Identifiable Energy-based Representations: An Application to Estimating Heterogeneous Causal Effects
This work addresses the curse of dimensionality in causal effect estimation for researchers and practitioners, offering an incremental improvement with a preprocessing step for existing learners.
The paper tackles the problem of estimating heterogeneous causal effects (CATEs) by proposing an energy-based model that learns low-dimensional representations to reduce sample complexity, achieving better performance than using raw variables or other dimensionality reduction methods in experiments.

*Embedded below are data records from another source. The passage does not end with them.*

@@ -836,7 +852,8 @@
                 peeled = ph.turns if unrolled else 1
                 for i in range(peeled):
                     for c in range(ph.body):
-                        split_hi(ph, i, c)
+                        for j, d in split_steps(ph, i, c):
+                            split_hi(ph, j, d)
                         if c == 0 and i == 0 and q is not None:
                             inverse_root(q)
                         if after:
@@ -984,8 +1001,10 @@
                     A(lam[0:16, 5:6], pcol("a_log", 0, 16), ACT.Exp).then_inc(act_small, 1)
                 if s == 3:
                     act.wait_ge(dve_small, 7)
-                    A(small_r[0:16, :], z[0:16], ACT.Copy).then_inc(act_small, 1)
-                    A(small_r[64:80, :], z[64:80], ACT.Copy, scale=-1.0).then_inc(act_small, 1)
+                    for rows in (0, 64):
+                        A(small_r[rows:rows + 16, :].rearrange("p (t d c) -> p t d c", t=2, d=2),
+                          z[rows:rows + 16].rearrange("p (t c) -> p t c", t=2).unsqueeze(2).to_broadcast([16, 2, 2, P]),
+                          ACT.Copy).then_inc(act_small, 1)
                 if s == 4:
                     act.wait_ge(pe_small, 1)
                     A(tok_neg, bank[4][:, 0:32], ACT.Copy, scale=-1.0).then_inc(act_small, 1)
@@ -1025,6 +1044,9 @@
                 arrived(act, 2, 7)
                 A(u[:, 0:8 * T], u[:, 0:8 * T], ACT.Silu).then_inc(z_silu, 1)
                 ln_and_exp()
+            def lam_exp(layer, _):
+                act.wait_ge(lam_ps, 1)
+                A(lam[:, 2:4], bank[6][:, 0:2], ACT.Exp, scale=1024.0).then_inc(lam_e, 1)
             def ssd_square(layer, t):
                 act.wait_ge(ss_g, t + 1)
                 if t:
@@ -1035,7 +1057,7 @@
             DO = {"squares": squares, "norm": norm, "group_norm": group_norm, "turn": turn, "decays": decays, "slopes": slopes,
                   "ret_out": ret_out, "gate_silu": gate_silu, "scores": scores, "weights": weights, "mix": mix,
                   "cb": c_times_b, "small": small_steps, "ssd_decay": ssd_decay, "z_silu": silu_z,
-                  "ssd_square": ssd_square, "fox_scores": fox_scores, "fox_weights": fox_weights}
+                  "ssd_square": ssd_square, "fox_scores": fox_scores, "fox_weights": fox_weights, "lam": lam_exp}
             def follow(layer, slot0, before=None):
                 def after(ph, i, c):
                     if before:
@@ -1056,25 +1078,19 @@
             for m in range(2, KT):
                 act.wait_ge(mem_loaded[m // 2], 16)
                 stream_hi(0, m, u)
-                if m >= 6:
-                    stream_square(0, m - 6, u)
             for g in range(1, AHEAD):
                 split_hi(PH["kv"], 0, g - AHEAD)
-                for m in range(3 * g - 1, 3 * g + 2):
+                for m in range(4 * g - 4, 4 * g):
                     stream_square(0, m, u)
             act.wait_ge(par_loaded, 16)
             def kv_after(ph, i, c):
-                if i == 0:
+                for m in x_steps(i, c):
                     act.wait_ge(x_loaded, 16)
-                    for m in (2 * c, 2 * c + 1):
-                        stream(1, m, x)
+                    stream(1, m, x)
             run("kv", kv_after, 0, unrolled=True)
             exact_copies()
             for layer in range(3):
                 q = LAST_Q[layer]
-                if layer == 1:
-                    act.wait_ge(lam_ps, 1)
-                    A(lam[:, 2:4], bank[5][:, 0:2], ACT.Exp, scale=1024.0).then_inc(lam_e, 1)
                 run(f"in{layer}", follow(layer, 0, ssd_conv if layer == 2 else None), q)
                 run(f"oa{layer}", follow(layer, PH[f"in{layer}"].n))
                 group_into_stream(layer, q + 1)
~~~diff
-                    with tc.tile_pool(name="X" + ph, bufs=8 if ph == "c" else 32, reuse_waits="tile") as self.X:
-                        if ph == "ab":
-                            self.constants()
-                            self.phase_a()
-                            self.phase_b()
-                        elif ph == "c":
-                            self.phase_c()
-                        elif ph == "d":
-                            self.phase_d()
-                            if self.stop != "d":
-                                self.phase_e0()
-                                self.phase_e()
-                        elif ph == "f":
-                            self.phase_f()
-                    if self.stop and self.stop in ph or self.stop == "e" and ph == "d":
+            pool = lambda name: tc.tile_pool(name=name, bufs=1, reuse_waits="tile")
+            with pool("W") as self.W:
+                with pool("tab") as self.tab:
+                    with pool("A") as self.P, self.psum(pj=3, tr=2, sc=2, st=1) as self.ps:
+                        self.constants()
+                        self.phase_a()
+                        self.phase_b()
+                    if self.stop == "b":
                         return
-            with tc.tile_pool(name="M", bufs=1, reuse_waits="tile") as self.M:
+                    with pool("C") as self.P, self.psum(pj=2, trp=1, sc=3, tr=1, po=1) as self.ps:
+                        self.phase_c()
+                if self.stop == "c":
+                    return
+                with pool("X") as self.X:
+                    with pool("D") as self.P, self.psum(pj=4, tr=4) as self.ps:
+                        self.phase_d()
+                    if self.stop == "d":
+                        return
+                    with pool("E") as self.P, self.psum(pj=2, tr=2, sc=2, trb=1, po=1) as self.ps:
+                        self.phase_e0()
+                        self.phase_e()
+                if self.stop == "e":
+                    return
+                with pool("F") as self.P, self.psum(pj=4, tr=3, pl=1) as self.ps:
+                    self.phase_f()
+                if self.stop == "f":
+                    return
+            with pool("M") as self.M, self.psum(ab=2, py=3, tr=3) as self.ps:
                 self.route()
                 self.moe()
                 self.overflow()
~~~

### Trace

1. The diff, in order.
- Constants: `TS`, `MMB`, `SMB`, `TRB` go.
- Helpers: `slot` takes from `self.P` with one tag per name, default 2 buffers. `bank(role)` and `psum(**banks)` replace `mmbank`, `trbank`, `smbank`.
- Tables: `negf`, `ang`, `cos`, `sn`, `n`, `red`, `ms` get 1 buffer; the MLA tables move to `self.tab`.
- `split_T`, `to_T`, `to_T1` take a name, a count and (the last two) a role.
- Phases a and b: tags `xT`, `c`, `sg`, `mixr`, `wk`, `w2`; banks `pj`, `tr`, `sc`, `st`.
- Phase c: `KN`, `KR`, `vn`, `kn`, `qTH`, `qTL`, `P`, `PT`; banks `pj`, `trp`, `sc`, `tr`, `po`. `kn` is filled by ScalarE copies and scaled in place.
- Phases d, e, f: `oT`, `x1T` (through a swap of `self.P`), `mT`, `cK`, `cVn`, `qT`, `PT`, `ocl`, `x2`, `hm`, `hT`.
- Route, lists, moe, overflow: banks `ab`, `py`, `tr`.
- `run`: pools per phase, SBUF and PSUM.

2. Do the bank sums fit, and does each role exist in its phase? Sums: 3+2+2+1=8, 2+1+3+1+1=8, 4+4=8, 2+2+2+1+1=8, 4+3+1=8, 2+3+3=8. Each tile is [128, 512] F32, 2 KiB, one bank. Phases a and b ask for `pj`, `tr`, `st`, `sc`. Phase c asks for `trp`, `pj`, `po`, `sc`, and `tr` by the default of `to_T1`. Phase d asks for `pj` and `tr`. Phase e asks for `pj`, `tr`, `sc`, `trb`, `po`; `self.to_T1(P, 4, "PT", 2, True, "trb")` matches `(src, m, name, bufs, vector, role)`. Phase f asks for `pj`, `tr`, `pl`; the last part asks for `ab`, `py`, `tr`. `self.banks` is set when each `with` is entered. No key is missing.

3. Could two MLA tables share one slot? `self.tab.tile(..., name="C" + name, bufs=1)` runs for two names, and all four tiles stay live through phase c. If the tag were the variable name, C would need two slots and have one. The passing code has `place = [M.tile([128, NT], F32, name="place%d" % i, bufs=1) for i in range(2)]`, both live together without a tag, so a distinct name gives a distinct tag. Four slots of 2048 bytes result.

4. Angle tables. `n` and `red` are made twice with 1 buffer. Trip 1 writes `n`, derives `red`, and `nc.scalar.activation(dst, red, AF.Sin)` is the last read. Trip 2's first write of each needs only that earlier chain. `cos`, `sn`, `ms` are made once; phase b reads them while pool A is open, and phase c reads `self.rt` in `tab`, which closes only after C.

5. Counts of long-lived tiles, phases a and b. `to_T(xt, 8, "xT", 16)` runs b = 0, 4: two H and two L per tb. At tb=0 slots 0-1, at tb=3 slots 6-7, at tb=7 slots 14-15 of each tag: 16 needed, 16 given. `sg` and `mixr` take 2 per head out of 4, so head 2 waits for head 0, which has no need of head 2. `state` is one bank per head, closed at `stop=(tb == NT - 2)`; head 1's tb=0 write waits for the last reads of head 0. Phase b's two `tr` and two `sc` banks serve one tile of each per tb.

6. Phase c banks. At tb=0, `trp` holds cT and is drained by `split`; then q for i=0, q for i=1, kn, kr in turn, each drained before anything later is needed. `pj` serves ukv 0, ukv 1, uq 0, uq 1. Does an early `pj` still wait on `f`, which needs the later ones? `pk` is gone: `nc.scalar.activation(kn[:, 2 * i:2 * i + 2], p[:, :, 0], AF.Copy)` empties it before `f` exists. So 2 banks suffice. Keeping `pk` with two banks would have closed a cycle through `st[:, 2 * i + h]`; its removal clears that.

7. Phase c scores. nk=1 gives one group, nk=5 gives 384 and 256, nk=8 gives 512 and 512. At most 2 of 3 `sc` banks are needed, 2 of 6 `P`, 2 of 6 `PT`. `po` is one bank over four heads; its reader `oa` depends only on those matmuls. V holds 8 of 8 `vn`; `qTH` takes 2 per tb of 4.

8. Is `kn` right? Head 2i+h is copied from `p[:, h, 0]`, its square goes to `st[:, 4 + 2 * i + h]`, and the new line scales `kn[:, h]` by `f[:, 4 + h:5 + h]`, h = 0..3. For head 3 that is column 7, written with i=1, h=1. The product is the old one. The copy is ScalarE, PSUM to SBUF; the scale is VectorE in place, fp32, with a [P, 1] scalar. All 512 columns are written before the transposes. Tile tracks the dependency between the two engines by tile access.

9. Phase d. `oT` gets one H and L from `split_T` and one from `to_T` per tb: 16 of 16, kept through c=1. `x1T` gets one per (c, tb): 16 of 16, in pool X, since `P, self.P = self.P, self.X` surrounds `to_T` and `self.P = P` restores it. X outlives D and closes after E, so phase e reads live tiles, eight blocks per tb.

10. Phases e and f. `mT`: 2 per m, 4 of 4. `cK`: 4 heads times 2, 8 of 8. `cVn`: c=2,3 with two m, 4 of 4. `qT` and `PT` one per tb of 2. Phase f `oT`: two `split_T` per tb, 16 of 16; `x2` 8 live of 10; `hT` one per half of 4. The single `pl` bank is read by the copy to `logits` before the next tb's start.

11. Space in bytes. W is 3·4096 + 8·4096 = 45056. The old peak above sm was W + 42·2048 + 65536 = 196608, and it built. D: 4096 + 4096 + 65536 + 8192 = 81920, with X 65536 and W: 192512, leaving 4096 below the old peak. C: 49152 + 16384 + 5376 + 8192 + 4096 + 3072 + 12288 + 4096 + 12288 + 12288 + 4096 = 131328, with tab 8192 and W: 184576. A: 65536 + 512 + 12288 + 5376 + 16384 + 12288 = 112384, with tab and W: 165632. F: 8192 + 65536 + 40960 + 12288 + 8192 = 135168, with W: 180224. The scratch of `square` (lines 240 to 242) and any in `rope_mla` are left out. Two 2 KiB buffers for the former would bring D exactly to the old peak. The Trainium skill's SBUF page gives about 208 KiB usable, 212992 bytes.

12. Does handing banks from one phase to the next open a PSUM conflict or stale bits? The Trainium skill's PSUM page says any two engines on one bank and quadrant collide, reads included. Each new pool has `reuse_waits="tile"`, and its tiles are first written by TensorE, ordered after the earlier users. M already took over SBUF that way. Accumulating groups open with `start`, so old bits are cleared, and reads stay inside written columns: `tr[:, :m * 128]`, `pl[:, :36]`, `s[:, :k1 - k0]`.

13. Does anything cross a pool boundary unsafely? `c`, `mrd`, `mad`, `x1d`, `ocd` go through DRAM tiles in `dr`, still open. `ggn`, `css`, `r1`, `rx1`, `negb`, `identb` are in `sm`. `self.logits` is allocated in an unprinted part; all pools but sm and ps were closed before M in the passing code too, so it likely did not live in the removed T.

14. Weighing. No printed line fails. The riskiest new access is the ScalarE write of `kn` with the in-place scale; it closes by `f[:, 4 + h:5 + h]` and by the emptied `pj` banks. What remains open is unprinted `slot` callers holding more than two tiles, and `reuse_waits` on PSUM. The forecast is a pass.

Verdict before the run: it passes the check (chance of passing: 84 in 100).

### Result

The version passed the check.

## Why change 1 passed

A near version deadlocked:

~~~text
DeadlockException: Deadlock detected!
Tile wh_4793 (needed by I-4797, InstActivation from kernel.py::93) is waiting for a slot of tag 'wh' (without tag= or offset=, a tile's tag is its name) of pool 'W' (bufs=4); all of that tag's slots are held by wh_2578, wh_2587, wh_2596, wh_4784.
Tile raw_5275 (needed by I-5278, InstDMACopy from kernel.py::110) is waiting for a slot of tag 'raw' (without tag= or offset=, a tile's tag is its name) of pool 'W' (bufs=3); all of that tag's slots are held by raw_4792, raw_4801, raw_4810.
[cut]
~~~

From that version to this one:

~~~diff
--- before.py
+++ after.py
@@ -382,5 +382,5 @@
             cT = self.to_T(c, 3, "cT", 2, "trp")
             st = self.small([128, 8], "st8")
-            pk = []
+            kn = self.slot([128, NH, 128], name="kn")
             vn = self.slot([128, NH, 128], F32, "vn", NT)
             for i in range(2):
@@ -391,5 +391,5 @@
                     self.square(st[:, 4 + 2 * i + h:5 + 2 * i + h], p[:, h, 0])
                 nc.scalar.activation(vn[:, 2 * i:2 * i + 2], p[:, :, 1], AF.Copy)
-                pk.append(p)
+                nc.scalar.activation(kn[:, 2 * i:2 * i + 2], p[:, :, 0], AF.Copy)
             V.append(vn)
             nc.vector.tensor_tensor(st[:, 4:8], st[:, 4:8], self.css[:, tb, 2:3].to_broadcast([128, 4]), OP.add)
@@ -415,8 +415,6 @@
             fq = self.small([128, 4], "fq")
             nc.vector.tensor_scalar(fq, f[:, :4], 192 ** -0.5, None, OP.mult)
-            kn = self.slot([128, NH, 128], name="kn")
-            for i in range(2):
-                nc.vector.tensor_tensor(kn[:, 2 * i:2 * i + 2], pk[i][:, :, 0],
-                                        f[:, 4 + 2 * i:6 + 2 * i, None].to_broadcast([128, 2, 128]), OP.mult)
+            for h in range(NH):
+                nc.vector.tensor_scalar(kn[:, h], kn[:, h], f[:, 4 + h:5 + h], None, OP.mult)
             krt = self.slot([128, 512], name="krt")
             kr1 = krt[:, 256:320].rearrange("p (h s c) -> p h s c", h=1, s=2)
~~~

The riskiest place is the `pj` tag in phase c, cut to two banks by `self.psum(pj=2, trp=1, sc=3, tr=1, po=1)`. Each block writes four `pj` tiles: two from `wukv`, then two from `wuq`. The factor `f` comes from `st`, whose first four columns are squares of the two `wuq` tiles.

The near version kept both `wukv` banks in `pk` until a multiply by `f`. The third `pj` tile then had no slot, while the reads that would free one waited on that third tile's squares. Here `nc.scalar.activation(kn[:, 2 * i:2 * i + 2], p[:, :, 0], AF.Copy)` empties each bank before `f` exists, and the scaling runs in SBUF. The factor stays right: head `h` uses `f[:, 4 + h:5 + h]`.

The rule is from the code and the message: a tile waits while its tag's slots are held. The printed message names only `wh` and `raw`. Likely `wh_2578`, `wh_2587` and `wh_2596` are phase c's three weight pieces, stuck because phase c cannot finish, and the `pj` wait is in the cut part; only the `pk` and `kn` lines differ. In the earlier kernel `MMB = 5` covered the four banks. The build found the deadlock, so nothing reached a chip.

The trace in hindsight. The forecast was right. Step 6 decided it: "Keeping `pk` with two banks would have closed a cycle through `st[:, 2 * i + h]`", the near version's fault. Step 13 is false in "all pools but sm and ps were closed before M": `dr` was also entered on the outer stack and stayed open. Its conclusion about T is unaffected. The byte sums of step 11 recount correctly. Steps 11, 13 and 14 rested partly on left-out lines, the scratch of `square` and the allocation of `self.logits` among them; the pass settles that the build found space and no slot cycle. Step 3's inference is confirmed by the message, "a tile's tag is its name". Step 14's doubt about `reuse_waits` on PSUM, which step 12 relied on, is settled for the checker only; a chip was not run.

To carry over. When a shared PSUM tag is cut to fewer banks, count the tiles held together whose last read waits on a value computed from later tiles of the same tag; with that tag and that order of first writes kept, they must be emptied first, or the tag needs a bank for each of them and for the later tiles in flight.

Conditional average treatment effects (CATEs) allow us to understand the effect heterogeneity across a large population of individuals. However, typical CATE learners assume all confounding variables are measured in order for the CATE to be identifiable. This requirement can be satisfied by collecting many variables, at the expense of increased sample complexity for estimating CATEs. To combat this, we propose an energy-based model (EBM) that learns a low-dimensional representation of the variables by employing a noise contrastive loss function. With our EBM we introduce a preprocessing step that alleviates the dimensionality curse for any existing learner developed for estimating CATEs. We prove that our EBM keeps the representations partially identifiable up to some universal constant, as well as having universal approximation capability. These properties enable the representations to converge and keep the CATE estimates consistent. Experiments demonstrate the convergence of the representations, as well as show that estimating CATEs on our representations performs better than on the variables or the representations obtained through other dimensionality reduction methods.